Libye: les Occidentaux réclament la fin immédiate des combats

Image d’archive:Un homme armé à Benghazi, dans l’est de la Libye
Image d’archive:Un homme armé à Benghazi, dans l’est de la Libye
Image d’archive:Un homme armé à Benghazi, dans l’est de la Libye

Les grandes puissances occidentales ont réclamé vendredi la fin immédiate des combats en Libye, un pays plongé dans le chaos d’une lutte de pouvoir entre une autorité centrale et des milices islamistes qui contrôlent la capitale Tripoli.

Nous exhortons toutes les parties à cesser immédiatement toutes les opérations militaires et à s’abstenir de prendre des mesures qui aggravent la polarisation et les divisions du pays, ont martelé dans un communiqué l’Allemagne, le Canada, l’Espagne, les Etats-Unis, la France, l’Italie, Malte et le Royaume-Uni.

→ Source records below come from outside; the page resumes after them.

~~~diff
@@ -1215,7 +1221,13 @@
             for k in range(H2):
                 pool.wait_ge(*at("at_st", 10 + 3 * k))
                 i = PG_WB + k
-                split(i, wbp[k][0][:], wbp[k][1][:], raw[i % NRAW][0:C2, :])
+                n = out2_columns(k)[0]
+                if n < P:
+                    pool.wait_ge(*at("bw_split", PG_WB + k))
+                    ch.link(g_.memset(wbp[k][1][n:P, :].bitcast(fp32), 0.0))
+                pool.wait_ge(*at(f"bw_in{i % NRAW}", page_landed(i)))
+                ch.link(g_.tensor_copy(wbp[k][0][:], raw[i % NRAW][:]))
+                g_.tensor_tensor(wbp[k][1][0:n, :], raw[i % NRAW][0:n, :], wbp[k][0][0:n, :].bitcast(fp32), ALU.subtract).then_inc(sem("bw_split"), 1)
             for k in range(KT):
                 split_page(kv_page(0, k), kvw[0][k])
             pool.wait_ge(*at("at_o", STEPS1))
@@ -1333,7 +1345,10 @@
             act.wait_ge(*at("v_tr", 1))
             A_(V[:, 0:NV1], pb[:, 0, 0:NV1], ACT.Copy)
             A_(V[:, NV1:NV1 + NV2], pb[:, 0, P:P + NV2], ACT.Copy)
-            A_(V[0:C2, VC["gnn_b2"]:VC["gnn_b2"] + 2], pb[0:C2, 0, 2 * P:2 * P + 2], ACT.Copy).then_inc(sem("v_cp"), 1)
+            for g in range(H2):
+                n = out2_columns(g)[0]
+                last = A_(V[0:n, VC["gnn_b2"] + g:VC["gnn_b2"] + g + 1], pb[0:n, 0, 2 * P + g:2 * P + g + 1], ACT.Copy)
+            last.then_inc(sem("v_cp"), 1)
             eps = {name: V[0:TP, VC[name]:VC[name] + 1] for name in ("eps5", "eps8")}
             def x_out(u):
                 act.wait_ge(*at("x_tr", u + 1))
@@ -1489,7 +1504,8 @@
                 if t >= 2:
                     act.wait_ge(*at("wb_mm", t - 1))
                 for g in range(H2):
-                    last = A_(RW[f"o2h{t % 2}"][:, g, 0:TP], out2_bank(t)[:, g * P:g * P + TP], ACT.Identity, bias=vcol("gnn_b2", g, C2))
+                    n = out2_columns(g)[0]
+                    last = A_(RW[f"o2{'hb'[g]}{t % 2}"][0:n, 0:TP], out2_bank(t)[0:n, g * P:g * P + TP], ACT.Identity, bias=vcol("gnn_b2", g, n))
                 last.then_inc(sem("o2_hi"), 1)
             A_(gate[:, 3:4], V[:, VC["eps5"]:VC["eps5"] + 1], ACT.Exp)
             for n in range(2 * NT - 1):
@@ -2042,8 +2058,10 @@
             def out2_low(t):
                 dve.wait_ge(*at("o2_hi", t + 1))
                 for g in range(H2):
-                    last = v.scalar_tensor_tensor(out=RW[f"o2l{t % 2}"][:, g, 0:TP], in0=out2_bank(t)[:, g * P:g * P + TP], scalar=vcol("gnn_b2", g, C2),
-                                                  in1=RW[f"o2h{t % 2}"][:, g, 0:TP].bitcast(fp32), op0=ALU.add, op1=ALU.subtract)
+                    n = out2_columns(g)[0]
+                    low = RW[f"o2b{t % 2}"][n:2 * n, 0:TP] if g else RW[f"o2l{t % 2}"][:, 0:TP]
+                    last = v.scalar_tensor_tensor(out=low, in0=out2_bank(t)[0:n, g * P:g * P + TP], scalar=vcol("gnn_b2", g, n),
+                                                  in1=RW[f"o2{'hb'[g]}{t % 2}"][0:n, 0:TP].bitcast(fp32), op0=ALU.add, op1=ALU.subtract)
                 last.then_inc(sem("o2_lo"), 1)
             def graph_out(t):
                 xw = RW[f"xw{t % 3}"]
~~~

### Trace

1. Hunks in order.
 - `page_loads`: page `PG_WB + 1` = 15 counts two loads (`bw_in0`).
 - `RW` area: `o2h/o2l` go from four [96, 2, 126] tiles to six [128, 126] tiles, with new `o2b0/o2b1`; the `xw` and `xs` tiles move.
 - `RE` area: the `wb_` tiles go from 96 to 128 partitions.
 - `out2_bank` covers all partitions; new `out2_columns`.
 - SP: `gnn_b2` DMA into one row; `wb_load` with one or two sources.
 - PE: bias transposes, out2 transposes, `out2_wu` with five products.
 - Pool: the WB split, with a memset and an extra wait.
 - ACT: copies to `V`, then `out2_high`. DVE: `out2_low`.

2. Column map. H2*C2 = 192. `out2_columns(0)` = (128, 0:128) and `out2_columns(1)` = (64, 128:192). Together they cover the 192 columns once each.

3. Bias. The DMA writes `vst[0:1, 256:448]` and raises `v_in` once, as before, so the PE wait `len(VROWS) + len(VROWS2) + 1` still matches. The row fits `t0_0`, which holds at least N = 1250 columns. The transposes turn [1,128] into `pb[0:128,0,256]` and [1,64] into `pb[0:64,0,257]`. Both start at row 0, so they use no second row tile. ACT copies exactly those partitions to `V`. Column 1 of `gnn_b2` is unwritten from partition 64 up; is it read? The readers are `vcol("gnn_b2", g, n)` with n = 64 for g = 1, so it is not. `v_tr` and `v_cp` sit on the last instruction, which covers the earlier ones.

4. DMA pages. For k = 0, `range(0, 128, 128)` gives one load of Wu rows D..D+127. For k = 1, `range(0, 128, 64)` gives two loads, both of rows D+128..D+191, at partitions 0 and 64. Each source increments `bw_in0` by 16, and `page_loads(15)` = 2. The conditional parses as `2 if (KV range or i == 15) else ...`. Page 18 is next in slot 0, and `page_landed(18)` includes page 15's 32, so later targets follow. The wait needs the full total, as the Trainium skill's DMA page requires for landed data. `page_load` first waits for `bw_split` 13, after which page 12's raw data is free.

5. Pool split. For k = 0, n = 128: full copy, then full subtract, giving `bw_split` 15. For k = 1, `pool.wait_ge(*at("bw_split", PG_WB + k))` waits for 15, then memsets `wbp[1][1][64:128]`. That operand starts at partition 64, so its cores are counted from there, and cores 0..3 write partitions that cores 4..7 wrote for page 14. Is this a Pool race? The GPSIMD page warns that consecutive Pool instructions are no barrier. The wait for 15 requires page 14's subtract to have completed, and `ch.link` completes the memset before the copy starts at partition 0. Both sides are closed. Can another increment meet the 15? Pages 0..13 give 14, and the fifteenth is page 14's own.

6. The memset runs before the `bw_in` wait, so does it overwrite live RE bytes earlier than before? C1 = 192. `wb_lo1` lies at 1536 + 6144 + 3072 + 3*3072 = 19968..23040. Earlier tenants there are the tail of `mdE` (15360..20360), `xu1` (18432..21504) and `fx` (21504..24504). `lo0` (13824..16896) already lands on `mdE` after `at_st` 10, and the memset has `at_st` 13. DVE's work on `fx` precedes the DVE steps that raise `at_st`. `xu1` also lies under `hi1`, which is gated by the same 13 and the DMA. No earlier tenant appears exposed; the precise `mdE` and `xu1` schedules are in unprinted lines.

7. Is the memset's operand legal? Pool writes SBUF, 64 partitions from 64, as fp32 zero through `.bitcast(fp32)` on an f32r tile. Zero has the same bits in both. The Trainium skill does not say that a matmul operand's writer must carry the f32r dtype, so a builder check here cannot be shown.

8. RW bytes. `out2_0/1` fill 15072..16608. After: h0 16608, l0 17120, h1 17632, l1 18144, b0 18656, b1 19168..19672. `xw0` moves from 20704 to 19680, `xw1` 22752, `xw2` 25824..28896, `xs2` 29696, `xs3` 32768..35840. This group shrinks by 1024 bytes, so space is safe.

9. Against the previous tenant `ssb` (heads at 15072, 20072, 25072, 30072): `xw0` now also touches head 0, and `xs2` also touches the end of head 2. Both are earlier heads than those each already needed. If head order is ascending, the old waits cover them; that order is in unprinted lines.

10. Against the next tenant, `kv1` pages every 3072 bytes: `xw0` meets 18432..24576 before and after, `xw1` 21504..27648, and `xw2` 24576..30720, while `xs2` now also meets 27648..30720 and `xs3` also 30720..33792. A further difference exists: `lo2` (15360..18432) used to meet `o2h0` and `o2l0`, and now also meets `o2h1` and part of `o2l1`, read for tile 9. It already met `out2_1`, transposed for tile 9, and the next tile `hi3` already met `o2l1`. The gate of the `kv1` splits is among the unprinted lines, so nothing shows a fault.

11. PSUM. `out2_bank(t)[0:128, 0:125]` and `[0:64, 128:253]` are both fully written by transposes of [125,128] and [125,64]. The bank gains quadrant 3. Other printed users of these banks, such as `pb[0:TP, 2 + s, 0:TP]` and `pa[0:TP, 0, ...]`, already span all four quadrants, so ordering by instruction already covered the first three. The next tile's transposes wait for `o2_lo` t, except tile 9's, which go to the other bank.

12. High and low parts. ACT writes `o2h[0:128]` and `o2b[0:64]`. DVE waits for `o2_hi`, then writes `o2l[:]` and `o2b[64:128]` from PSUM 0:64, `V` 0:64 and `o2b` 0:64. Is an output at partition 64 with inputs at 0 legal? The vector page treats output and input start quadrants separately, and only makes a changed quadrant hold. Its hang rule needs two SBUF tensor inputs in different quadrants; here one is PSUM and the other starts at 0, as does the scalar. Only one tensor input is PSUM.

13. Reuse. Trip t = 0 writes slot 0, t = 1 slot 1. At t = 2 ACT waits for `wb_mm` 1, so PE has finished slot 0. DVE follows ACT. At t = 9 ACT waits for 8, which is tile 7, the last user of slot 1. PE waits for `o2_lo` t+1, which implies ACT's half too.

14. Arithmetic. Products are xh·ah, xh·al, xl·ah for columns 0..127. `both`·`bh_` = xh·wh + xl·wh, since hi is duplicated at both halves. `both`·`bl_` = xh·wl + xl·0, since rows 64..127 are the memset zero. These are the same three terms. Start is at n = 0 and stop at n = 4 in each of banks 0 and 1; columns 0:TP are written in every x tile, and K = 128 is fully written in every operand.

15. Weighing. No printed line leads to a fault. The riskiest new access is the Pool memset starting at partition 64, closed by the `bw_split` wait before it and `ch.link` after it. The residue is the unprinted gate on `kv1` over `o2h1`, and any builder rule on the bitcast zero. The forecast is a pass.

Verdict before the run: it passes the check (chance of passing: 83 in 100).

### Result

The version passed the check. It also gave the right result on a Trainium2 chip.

Ces gouvernements signent régulièrement des appels conjoints à la cessation des violences en Libye, un pays d’Afrique du Nord dans un désordre extrême et dont le sort alarme l’Occident.

Dans un nouvel épisode d’une lutte pour le pouvoir, la Cour suprême libyenne a invalidé le Parlement ainsi que toutes les décisions qu’il a prises depuis son élection le 25 juin. Cette Assemblée législative, reconnue par la communauté internationale, a immédiatement rejeté l’arrêt de la juridiction suprême libyenne.

Nous examinons de près la décision de la Cour suprême, son contexte et ses conséquences, écrivent les gouvernements de pays d’Amérique du Nord et d’Europe, dénonçant la polarisation politique en Libye, mais sans toutefois condamner formellement la décision de la Cour.

Tripoli, où siège cette Cour suprême, est contrôlée par une coalition de milices islamistes, Fajr Libya, avec un Parlement et un gouvernement parallèles. De violents combats quotidiens secouent aussi la deuxième ville du pays, Benghazi (est), entre des forces pro-gouvernementales et les islamistes.

Le Parlement élu le 25 juin, dominé par les anti-islamistes, est contesté par Fajr Libya et par les puissants groupes islamistes qui contrôlent Benghazi. C’est dans cette ville que ce Parlement officiel devait siéger mais pour des raisons de sécurité, il se réunit à Tobrouk, dans l’extrême est de la Libye.